You can do some things though.
Make sure the compiler can "see" the implementation of every function that's called inside critical loops. What is necessary for the compiler to be able to "see" the implementation depends on the compiler. There is one way to be sure though: define all relevant functions in the same translation unit before the loop, and declare them as inline.
This also means you should not by any means call "external" functions in those critical loops. And by "external" functions I mean things like system-calls, runtime-library stuff or stuff implemented in a DLL/SO. Also don't call virtual functions and don't use function pointers. And or course don't allocate or free memory (inside the critical loops).
Make sure you use an optimal algorithm. Linear optimization is moot if the complexity of the algorithm is higher than necessary.
Use the smallest possible types. E.g. don't use int if signed char will do the job. That's something I wouldn't normally recommend, but when processing a large chunk of memory it can increase performance quite a lot. Especially in very tight loops.
If you're just copying or filling memory, use memcpy or memset. Disable the intrinsic version of those two functions if the chunks are larger then about 50 to 100 bytes.

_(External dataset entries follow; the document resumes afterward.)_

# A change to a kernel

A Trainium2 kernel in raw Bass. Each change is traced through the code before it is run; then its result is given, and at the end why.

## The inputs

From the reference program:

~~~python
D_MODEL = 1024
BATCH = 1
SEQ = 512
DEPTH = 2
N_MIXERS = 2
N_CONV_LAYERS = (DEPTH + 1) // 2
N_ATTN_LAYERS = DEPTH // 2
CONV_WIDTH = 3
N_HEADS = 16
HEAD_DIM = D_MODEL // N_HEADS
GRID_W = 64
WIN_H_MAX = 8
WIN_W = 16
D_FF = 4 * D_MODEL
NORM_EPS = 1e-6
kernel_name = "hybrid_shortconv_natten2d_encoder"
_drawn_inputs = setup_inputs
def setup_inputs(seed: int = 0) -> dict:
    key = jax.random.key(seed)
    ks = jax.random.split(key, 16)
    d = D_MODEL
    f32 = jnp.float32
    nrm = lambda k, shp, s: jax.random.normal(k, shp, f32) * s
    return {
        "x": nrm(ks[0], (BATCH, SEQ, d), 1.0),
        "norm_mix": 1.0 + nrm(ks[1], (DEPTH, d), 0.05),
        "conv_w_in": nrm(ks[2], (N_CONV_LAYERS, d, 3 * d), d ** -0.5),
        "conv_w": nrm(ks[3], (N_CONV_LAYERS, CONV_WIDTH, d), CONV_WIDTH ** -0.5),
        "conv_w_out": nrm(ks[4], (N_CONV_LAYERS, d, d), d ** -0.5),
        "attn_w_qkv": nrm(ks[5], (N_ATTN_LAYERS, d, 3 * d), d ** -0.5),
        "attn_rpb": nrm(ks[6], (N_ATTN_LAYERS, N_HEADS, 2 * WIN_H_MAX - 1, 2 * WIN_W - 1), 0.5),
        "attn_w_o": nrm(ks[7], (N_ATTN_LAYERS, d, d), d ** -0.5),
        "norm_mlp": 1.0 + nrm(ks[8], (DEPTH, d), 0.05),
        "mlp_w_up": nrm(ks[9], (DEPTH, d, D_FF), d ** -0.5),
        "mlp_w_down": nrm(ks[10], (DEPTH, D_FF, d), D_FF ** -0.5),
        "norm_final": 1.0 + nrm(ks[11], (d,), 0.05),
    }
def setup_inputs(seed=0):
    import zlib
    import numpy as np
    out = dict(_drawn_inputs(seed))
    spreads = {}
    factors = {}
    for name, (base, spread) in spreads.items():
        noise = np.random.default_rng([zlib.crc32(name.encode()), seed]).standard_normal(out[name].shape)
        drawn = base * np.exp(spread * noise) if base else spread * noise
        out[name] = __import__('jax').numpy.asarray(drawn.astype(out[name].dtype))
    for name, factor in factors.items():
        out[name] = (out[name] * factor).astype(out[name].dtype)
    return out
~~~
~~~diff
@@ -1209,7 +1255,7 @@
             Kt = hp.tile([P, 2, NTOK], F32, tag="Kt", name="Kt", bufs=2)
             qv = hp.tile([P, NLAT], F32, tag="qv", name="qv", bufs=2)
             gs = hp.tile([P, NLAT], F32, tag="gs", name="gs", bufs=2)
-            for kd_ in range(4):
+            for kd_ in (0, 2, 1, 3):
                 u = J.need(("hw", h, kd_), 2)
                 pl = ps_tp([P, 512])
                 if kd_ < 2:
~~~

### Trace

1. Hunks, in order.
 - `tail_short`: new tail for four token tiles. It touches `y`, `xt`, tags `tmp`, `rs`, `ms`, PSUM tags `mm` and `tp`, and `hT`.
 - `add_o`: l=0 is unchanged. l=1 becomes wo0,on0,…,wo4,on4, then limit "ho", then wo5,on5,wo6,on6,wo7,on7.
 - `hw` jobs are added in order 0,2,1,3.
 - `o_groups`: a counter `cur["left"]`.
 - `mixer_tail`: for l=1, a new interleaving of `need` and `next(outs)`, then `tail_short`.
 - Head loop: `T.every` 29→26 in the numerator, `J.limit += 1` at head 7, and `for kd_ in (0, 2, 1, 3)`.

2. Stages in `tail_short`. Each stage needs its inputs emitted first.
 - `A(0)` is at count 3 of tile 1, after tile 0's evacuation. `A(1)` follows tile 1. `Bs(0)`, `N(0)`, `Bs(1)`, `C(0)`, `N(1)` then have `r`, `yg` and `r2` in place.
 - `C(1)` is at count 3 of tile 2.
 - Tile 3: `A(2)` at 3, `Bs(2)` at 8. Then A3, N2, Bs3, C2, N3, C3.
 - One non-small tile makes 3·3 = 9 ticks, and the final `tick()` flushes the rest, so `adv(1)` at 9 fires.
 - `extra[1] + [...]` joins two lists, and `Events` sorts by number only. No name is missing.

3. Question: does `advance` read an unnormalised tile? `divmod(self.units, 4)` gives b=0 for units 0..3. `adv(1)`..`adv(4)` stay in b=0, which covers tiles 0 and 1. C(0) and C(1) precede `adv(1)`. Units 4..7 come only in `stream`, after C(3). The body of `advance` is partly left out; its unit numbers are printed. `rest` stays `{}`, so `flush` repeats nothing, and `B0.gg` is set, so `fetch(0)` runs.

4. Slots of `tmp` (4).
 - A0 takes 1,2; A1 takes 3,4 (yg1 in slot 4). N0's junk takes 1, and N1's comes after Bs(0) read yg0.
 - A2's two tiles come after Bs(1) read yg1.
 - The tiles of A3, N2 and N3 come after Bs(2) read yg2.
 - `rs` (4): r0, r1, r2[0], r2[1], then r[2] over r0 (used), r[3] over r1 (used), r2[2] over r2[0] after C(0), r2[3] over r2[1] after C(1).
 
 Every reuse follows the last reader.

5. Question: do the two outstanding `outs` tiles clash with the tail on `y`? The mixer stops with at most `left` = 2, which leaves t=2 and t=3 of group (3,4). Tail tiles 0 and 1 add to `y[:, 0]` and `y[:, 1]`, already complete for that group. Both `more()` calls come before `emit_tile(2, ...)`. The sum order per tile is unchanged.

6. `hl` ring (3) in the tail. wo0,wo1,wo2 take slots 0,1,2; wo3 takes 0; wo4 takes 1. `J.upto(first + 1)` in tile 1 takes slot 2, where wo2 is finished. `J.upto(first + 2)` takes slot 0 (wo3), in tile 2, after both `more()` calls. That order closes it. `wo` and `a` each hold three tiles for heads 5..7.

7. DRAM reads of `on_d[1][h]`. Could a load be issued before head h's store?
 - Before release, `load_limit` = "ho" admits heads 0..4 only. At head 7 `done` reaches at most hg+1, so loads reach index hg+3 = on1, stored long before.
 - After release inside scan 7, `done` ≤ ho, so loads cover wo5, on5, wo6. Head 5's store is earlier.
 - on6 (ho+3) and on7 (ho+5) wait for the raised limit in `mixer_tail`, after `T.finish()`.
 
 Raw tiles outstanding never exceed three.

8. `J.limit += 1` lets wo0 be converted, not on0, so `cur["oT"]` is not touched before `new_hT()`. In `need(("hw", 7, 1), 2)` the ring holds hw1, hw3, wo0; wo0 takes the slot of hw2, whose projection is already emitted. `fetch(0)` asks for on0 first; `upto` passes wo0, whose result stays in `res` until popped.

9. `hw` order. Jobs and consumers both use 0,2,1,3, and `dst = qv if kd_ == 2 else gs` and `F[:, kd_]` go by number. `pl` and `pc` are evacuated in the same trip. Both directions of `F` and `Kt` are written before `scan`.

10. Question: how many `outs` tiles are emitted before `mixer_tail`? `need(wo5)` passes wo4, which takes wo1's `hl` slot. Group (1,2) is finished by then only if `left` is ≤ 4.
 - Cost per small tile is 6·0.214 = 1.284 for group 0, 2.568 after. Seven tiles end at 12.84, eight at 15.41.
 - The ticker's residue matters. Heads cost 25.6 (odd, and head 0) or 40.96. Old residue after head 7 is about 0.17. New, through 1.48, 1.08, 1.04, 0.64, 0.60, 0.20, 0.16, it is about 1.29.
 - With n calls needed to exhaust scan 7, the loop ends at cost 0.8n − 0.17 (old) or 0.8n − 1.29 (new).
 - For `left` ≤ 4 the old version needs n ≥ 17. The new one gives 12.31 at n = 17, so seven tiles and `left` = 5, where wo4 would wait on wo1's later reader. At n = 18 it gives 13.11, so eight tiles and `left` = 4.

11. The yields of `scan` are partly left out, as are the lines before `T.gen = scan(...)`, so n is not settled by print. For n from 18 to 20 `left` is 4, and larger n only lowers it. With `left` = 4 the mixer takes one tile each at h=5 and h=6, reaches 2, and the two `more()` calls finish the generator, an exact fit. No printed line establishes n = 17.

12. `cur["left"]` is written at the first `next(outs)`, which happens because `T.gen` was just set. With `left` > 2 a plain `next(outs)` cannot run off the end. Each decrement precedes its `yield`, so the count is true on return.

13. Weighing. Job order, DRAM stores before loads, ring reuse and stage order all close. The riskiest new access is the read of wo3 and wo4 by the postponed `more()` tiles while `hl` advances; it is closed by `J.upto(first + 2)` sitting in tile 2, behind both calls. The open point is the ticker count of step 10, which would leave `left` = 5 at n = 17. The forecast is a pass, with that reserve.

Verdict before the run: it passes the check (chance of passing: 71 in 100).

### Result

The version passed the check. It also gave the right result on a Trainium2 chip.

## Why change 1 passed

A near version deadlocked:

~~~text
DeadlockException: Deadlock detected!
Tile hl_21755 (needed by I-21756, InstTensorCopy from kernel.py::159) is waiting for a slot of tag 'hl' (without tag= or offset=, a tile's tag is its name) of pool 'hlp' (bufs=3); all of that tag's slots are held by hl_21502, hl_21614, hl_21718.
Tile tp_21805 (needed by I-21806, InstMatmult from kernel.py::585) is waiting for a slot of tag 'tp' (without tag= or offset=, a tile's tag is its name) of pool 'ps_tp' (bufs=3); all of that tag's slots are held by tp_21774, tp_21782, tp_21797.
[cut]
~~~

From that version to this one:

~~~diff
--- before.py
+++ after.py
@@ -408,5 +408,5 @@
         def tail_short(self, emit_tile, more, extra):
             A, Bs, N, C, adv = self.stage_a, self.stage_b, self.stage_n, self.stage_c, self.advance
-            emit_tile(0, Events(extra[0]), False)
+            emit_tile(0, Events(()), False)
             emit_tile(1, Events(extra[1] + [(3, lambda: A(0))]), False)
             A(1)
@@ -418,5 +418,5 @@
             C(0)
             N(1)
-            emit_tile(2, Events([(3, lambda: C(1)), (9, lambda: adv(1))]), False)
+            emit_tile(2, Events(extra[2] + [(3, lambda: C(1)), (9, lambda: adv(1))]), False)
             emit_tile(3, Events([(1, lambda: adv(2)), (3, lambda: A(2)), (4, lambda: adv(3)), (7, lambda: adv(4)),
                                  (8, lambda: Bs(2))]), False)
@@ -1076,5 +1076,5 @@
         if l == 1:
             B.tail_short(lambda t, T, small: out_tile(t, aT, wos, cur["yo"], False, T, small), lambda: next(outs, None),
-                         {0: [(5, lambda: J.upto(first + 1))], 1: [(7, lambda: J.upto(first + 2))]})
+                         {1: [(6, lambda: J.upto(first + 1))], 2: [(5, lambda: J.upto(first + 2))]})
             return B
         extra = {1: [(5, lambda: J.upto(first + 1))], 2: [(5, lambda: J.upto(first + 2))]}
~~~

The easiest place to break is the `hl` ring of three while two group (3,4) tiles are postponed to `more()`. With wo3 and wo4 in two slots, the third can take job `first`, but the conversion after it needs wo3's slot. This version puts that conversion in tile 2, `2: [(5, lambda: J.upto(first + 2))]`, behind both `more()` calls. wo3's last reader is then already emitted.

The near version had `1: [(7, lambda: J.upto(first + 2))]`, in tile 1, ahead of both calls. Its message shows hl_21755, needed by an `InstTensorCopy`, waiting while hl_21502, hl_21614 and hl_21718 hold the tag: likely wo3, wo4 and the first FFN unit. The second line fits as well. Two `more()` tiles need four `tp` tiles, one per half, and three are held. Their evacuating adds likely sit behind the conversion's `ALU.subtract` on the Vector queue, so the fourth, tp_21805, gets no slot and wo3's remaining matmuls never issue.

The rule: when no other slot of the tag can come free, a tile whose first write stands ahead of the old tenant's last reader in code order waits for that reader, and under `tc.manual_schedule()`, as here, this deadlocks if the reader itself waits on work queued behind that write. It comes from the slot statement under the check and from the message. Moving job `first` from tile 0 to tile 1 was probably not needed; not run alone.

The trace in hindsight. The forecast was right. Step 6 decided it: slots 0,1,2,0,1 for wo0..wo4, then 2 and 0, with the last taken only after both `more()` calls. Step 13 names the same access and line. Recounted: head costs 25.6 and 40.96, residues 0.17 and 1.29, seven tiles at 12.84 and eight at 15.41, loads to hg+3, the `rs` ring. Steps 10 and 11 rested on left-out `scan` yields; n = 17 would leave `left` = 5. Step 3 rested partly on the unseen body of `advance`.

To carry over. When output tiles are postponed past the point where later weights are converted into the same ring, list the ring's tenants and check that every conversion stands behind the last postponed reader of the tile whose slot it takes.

Make sure you access the data in a cache-friendly manner. The optimum is "streaming" - i.e. accessing the memory with ascending or descending addresses. You can "jump" ahead some bytes at a time, but don't jump too far. The worst is random access to a big block of memory. E.g. if you have to work on a 2 dimensional matrix (like a bitmap image) where p[0] to p[1] is a step "to the right" (x + 1), make sure the inner loop increments x and the outer increments y. If you do it the other way around performance will be much much worse.
If your pointers are alias-free, you can tell the compiler (how that's done depends on the compiler). If you don't know what alias-free means I recommend searching the net and your compiler's documentation, since an explanation would be beyond the scope.
Use intrinsic SIMD instructions if appropriate.
Use explicit prefetch instructions if you know which memory locations will be needed in the near future.
You can't do that with compiler options. Depending on your usage (insertion, random-access, deleting, sorting, etc.), you could maybe get a better suited container.
The compiler can already see that the data is accessed frequently within the loop.
Assuming you're only allocating the data from the heap once before doing the looping, note, as #lvella, that memory is memory and if it's accessed frequently it should be effectively cached during execution.